Interestingly, MBL is able to interact with TLR2 in the phagosome to initiate proinflammatory signaling,42 which thereby might also play a role in infection after OLT. Gene association studies have several potential limitations which should be taken into consideration when interpreting the results. One is that selection bias may arise from the fact that not all patients were included (patients were excluded because DNA was absent or because of perioperative morbidity or mortality
within the first 7 days after transplantation). However, frequencies for the studied SNPs in recipients were comparable in both cohorts. Another limitation is that the study may suffer from bias due to population stratification. In our study, however, a similar association was observed in a second independent cohort, despite differences in treatment regimes and donor genotype frequencies. An additional theoretical limitation is the possibility that the evaluated polymorphisms may not be directly GSK 3 inhibitor associated with CSI, but instead may be associated with other factors
BYL719 molecular weight that influence that clinical endpoint. However, the multivariate analyses identify each of the separate SNPs, the number of risk-conferring SNPs, sex, and antimicrobial prophylaxis as independent risk factors for infection. In conclusion, the genetic profile of the lectin complement activation pathway has a major impact on bacterial infection after liver transplantation. These observations also confirm the importance of the liver as primary source of the lectin complement pathway
constituents: MBL, FCN2, and MASP2. Further studies on these genetic risk factors in liver transplantation 上海皓元 could contribute to novel infection prevention strategies and improvement of postoperative outcome. This should be evaluated in prospective intervention studies.
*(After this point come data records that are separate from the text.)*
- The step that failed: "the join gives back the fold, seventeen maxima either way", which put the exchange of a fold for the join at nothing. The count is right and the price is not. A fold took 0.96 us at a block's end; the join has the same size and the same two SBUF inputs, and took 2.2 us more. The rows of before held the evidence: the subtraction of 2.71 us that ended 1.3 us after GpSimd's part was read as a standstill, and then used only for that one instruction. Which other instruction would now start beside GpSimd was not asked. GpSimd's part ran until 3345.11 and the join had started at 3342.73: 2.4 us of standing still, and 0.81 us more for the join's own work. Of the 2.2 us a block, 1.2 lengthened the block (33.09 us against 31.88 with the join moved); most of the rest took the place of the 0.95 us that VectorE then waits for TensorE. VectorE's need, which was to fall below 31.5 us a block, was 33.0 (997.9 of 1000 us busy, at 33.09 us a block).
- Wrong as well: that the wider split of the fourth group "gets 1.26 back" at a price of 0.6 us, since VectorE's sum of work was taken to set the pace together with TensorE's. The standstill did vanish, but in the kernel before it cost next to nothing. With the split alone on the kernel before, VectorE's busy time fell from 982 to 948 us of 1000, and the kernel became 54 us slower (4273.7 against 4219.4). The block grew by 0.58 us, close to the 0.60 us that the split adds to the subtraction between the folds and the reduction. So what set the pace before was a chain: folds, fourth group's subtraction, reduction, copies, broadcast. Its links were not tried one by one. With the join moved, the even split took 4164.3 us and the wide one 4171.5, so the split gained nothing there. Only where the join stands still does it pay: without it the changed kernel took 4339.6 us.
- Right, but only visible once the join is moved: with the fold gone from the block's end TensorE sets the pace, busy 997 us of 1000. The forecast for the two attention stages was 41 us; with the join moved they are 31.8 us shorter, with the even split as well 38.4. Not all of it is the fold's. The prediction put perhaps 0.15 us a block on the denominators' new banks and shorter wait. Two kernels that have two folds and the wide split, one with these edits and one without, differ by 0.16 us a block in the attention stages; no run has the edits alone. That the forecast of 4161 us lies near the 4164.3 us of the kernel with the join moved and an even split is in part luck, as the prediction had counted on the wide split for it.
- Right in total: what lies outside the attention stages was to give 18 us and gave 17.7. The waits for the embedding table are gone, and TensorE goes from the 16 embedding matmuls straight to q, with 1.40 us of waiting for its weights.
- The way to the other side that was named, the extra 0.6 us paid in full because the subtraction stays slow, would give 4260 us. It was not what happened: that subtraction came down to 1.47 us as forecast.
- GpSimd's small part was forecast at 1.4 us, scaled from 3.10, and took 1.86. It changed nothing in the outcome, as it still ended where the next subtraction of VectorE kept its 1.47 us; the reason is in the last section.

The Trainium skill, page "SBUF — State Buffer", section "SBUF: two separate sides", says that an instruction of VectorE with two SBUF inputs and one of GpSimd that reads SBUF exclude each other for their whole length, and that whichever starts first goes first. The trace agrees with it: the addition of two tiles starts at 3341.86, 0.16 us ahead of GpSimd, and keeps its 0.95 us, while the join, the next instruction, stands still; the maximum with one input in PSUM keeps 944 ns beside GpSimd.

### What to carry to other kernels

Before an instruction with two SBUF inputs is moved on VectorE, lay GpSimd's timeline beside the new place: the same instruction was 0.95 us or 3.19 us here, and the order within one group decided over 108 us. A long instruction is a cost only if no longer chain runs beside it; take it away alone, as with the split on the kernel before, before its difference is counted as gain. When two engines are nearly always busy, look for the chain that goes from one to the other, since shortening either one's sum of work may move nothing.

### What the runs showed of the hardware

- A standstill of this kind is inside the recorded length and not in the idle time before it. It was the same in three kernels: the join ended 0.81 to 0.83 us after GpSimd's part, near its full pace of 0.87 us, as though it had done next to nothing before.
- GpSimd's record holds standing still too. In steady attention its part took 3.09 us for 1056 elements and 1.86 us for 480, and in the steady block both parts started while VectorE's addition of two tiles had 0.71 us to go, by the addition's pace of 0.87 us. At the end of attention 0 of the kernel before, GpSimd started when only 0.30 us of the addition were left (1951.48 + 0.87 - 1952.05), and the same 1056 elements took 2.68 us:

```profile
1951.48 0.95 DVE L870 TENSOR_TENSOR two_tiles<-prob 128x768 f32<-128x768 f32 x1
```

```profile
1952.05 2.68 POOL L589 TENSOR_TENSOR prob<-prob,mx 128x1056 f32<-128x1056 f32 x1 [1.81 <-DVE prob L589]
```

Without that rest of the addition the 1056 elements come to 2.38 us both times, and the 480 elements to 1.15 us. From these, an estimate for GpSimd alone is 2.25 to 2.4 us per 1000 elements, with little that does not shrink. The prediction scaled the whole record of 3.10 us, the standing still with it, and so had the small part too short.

Such an approach based on lectin complement pathway genes might in time lead to more personalized treatment protocols and improved survival after OLT. We thank Rolf Vossen and Willem Verduyn for technical assistance, and Dr. James Hardwick for his advice regarding the final text. Additional Supporting Information may be found in the online version of this article. “
“Treatment for chronic hepatitis B (CHB) over the last two decades has drawn on immune-based interferon-α (IFN-α) or direct-acting antiviral agents in the category of nucleos(t)ide analogues (NAs). Over this time, various combinations of these two treatment approaches have been submitted to trials, but with disappointing gains over the respective monotherapies. This has been offset in part by the positive impact that these therapies have had on the lives of patients with CHB in significantly reducing the risk of development of progressive liver disease and hepatocellular carcinoma.1 Equally dramatic has been the observed reversal of hepatitis B virus (HBV)-associated fibrosis and cirrhosis, with a commensurate decrease in the need for liver transplantation.